§ **Exercise goal**: Scan the entries below for the word "names" and copy every line in which it occurs.

(Stored data)
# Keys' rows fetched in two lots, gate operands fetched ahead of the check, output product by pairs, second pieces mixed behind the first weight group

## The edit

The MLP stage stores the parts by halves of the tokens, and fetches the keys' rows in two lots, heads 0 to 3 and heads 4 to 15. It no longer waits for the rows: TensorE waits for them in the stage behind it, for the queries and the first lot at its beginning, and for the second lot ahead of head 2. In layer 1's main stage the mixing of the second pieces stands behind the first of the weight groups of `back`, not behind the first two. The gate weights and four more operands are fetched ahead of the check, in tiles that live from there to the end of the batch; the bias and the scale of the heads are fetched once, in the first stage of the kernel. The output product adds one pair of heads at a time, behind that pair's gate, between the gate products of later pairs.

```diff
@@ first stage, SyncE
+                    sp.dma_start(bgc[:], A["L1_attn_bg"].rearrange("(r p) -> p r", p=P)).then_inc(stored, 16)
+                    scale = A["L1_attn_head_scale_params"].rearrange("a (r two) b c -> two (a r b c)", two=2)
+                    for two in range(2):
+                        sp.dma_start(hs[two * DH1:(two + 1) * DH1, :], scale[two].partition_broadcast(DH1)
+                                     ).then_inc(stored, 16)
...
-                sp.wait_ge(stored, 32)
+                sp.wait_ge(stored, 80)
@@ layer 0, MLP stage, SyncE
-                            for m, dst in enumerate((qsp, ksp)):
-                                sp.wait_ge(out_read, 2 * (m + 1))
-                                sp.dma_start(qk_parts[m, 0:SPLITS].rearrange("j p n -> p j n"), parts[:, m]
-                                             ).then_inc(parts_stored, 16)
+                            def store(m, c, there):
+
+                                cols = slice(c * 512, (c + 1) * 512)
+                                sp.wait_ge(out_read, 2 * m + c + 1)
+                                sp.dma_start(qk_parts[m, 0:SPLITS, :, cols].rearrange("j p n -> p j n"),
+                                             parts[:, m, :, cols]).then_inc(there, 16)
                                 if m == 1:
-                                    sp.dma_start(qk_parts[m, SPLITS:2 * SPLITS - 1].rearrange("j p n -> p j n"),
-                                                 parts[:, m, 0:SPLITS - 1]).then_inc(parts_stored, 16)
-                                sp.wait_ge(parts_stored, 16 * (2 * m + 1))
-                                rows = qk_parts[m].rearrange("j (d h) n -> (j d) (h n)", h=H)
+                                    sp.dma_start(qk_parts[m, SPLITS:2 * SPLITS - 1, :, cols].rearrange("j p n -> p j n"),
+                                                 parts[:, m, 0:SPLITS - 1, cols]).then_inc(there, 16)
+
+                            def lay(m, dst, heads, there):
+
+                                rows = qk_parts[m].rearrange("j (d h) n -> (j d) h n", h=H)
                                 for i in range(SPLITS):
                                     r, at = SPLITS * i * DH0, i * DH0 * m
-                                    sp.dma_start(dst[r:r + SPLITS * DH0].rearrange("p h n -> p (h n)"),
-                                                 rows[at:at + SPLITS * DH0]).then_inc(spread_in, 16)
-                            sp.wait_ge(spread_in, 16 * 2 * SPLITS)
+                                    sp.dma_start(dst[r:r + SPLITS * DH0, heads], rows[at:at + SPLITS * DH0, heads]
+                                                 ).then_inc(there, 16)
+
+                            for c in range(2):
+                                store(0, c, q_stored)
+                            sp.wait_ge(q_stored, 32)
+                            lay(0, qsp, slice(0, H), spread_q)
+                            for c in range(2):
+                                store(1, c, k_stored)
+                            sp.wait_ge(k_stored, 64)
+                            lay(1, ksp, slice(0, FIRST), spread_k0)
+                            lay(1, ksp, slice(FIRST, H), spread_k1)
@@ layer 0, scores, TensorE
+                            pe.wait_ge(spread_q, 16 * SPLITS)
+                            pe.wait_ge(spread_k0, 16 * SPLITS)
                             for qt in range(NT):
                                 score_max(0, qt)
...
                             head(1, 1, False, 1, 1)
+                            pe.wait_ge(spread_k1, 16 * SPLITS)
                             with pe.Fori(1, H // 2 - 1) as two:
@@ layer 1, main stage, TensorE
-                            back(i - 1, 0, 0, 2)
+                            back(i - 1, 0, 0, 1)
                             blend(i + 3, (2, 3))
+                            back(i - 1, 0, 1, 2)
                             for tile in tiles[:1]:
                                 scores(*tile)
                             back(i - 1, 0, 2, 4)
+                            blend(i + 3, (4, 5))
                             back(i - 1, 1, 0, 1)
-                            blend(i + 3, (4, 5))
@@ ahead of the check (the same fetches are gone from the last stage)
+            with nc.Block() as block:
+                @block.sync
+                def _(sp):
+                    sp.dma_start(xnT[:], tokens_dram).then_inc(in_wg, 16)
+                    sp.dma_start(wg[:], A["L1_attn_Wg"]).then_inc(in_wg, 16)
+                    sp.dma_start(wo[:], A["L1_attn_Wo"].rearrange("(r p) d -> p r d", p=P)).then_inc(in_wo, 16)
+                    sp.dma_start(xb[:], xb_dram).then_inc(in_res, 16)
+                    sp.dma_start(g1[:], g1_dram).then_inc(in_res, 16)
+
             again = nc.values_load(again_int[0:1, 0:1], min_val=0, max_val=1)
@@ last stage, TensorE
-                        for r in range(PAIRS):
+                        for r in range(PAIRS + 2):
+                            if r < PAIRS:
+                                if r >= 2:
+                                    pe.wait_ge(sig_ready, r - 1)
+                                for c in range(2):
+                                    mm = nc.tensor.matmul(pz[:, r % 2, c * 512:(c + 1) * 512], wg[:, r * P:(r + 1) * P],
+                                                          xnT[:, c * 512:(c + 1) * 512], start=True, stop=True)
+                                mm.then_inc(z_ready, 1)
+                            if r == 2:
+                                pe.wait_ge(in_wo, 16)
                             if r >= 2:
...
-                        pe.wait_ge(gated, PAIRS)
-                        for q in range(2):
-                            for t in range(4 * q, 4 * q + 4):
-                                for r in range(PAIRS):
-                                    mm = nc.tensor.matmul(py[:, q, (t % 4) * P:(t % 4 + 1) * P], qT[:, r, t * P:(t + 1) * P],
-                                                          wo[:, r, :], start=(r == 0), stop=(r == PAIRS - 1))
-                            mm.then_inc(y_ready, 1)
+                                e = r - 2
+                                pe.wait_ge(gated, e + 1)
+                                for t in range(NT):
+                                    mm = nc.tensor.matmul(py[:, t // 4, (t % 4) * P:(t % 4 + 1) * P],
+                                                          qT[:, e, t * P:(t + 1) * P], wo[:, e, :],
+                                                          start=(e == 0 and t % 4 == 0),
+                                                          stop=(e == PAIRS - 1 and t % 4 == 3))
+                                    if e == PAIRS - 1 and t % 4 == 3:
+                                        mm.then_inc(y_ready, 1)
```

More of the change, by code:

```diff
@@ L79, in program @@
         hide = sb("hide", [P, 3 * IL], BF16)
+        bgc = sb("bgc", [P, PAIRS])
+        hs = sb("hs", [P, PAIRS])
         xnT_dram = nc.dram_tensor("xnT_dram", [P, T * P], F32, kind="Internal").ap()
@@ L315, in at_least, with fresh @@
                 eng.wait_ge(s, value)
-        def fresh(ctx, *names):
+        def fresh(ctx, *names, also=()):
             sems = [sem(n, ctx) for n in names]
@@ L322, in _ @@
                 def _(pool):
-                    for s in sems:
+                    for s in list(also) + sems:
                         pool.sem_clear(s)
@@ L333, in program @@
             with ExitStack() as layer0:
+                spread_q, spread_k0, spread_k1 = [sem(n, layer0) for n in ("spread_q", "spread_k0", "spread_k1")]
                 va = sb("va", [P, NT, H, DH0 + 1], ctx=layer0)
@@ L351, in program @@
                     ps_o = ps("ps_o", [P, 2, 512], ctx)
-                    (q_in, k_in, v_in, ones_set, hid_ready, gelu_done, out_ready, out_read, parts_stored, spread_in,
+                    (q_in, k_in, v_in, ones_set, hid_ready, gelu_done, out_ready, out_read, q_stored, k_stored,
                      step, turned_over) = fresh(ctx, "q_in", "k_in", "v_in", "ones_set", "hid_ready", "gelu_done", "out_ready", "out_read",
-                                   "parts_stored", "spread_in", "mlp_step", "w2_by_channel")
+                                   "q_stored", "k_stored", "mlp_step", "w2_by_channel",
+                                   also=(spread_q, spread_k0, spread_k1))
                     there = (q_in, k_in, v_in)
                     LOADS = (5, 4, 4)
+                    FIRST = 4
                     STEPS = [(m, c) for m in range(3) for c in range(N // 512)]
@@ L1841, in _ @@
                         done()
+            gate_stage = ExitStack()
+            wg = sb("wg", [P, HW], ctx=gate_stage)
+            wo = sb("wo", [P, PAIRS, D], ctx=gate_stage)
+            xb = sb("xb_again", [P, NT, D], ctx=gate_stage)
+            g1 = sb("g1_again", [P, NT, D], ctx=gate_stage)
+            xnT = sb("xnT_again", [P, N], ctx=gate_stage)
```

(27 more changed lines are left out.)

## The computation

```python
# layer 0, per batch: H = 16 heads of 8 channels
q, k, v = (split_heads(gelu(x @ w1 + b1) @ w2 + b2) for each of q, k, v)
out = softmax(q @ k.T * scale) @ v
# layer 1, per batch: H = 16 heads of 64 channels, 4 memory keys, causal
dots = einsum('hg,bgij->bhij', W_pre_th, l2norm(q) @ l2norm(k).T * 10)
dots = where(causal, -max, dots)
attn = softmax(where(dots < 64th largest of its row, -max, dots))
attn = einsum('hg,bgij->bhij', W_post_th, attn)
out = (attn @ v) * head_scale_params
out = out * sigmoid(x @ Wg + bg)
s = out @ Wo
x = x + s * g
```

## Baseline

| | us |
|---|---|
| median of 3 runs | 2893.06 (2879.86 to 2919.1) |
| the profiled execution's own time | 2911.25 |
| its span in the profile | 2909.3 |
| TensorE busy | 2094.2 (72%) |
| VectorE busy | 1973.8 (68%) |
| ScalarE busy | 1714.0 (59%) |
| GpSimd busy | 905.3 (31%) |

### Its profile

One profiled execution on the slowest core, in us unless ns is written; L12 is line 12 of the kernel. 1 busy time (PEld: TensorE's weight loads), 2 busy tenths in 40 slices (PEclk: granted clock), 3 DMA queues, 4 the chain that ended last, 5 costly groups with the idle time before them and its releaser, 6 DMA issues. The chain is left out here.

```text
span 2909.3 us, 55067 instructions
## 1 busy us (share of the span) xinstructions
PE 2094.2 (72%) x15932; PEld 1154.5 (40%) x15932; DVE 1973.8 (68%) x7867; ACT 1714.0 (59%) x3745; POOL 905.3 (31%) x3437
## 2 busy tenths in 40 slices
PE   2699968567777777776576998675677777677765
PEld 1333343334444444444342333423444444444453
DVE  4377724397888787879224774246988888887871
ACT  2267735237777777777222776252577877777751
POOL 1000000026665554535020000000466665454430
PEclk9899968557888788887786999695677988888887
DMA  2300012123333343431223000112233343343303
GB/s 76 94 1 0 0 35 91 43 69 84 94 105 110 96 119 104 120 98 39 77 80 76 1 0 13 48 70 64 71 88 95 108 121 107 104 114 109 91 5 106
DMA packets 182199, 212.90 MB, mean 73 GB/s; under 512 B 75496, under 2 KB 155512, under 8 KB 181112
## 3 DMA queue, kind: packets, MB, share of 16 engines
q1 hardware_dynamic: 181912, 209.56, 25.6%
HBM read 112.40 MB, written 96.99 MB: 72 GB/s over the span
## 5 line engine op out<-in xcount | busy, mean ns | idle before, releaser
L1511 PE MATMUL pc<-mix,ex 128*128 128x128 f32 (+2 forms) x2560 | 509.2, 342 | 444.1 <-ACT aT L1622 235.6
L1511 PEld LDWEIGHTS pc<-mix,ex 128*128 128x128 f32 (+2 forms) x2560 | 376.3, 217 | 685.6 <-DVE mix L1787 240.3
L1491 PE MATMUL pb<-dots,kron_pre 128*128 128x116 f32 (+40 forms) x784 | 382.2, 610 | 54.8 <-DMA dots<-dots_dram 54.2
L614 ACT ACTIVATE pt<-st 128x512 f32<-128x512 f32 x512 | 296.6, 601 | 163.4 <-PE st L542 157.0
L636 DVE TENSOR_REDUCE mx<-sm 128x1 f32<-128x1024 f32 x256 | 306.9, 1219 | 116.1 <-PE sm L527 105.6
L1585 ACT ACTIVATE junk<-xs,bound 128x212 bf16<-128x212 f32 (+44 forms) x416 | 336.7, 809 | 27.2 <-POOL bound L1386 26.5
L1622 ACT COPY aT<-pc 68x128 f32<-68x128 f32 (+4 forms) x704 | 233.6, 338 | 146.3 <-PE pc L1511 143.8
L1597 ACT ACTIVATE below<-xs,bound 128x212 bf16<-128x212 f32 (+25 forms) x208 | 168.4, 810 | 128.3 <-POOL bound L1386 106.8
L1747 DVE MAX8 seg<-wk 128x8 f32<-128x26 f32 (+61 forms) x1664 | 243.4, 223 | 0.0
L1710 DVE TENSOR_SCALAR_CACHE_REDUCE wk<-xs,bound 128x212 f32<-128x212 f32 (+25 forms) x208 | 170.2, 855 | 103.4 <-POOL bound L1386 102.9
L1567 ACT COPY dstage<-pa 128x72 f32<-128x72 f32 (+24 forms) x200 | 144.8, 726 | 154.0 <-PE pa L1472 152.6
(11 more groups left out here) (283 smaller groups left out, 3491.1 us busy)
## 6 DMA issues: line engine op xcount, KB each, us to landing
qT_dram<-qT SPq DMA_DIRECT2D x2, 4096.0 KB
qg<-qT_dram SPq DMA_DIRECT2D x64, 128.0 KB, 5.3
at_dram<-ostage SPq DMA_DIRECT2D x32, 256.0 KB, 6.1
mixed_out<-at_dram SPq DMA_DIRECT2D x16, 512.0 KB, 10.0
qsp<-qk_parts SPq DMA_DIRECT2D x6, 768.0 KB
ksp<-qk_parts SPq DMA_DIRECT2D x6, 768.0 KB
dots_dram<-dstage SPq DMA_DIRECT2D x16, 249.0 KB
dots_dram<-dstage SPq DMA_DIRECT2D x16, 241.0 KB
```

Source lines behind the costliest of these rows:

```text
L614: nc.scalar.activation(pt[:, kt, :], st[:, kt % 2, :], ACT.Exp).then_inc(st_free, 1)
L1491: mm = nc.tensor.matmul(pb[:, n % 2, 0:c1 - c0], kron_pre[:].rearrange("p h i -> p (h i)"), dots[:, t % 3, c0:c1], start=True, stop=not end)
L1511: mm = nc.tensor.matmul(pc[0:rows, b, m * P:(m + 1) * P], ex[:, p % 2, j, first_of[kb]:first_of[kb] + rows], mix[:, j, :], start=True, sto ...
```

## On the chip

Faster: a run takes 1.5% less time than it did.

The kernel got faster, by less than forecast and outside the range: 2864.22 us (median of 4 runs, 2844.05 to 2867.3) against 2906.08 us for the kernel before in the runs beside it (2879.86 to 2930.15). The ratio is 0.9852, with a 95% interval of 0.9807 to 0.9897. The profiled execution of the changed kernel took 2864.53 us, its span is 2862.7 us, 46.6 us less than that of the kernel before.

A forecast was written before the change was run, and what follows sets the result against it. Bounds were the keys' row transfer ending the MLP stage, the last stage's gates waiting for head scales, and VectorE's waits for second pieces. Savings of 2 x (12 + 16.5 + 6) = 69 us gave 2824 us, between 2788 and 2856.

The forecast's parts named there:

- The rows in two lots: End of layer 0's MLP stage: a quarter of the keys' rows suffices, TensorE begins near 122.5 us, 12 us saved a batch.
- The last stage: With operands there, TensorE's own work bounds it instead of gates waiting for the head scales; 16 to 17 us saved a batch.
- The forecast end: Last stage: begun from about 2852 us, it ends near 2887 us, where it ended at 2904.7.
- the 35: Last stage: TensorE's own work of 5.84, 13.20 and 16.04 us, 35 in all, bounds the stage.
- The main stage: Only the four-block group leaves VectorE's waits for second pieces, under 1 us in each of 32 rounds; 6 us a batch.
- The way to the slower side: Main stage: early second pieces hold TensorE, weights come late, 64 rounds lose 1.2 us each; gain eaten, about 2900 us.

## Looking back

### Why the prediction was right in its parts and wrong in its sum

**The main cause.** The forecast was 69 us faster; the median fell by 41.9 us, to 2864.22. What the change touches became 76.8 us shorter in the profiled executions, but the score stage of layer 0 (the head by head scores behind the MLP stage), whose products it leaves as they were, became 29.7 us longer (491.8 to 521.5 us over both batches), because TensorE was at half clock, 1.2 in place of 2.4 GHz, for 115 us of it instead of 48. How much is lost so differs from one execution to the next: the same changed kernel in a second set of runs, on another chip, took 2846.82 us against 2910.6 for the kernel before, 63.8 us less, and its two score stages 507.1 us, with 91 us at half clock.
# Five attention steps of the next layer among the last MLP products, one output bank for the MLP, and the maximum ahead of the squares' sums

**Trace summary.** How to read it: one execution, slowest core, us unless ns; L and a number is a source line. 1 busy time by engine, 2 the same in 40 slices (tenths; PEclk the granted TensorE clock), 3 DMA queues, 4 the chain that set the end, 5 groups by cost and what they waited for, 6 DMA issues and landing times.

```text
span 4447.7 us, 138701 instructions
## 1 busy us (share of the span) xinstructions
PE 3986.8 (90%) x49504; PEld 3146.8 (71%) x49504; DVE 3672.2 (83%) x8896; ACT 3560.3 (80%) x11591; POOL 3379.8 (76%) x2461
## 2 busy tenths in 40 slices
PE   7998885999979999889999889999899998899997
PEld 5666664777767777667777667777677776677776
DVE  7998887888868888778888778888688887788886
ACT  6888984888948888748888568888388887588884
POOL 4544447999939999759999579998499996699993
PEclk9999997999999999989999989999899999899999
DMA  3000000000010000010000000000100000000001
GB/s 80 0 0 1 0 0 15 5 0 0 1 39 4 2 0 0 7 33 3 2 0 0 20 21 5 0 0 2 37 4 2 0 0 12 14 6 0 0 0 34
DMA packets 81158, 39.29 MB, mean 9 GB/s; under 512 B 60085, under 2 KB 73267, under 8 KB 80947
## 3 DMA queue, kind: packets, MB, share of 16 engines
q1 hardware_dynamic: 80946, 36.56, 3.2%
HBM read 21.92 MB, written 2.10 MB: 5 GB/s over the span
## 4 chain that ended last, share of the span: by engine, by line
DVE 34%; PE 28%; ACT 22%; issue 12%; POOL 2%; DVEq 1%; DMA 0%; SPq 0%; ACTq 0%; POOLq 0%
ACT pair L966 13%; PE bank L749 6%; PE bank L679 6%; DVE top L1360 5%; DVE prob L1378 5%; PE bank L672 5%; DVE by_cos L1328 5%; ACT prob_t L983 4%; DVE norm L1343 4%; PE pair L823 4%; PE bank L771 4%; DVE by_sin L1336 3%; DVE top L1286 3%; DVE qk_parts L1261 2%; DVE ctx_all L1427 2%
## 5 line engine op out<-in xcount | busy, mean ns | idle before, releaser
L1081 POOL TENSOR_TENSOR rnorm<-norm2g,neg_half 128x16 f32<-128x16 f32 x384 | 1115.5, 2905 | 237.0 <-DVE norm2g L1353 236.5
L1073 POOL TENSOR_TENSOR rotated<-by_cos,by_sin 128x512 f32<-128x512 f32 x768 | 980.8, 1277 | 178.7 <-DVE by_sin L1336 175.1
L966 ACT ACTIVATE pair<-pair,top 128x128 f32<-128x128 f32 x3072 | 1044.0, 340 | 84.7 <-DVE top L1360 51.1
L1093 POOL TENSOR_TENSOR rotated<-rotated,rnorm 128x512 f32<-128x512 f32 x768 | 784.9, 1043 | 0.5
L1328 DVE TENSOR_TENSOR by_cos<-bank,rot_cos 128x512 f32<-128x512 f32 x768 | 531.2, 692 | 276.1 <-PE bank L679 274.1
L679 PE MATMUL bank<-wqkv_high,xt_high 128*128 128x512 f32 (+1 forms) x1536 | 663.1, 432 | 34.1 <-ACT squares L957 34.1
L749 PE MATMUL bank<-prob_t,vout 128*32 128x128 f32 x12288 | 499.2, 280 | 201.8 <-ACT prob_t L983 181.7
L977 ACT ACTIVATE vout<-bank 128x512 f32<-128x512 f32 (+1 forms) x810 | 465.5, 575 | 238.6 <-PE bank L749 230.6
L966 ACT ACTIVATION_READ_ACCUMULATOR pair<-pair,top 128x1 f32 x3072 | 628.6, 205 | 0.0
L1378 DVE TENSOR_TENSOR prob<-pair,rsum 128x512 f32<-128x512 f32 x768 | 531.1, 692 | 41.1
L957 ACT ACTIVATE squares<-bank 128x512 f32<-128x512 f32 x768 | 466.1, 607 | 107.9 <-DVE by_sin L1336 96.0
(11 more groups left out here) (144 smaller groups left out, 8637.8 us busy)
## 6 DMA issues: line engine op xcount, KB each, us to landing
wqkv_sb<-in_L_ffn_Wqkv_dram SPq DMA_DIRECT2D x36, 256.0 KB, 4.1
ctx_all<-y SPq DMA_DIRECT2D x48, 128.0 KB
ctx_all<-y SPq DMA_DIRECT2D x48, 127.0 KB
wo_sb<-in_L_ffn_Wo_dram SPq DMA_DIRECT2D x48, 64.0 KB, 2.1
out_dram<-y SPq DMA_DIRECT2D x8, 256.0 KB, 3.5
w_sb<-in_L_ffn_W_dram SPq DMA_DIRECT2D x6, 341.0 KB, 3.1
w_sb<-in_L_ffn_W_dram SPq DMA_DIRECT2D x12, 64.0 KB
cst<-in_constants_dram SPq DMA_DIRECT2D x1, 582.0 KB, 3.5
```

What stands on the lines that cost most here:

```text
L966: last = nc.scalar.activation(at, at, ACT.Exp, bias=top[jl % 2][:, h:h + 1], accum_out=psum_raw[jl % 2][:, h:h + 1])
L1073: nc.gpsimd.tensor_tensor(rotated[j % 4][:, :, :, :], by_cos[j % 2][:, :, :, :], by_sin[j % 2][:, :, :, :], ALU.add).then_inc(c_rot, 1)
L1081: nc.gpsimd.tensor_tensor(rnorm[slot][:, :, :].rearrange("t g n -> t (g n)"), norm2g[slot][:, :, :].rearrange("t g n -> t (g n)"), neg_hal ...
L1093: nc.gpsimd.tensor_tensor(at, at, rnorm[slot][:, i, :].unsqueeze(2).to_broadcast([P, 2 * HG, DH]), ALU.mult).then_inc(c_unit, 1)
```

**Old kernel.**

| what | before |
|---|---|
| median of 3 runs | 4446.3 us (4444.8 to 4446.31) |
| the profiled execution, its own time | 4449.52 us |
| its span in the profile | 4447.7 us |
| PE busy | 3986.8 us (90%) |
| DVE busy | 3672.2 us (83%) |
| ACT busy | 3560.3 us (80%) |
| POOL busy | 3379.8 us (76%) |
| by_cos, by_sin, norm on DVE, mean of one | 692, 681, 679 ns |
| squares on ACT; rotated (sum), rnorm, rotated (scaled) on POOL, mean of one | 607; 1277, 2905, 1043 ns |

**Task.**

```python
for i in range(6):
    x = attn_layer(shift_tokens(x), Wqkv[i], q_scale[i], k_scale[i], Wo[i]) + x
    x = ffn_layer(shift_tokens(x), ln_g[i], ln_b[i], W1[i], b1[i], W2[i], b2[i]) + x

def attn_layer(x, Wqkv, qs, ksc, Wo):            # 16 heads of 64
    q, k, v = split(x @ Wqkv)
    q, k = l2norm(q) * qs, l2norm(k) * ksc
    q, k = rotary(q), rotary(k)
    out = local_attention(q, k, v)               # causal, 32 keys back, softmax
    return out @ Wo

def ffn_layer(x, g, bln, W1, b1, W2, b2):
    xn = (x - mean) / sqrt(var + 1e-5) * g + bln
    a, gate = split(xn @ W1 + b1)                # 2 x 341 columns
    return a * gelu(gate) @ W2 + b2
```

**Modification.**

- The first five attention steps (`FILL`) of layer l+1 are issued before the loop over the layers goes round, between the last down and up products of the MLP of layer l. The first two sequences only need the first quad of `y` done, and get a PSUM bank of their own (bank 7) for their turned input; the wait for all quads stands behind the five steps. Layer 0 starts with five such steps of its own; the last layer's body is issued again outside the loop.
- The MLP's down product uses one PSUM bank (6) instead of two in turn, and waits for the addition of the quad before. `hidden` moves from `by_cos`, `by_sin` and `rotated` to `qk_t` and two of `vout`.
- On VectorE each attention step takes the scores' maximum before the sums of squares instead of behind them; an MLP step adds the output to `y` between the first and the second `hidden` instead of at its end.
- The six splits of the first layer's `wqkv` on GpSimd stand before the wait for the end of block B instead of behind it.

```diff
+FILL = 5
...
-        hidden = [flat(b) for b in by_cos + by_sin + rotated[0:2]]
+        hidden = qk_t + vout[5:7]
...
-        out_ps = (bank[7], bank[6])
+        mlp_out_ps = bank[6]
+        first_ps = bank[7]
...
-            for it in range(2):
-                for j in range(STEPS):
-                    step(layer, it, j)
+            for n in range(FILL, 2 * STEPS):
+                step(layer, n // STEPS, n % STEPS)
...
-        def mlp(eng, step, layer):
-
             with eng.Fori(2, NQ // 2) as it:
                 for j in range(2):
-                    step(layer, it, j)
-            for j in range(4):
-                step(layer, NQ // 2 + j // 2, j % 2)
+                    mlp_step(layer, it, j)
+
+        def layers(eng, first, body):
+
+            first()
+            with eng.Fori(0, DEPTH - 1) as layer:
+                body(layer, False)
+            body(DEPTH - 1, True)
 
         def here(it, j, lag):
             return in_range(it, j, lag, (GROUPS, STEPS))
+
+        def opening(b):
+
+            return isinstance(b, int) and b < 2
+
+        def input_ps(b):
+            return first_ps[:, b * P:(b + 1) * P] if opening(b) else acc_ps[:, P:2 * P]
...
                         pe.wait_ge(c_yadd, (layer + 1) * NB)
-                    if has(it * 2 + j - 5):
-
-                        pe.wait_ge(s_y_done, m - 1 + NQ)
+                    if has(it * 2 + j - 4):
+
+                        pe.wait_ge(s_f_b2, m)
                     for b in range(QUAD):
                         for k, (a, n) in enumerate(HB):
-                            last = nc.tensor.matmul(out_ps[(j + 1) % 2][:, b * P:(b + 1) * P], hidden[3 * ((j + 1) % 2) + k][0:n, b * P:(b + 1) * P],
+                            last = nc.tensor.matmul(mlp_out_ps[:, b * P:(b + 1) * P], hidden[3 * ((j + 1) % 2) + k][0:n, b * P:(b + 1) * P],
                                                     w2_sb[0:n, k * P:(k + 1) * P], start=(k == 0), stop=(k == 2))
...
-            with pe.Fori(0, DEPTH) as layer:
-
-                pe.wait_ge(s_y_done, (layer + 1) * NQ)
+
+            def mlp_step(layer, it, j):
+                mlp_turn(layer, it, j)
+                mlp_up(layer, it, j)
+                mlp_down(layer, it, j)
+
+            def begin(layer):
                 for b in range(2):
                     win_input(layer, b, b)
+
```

§ **Exercise result**:
-        def fresh(ctx, *names):
+        def fresh(ctx, *names, also=()):
             sems = [sem(n, ctx) for n in names]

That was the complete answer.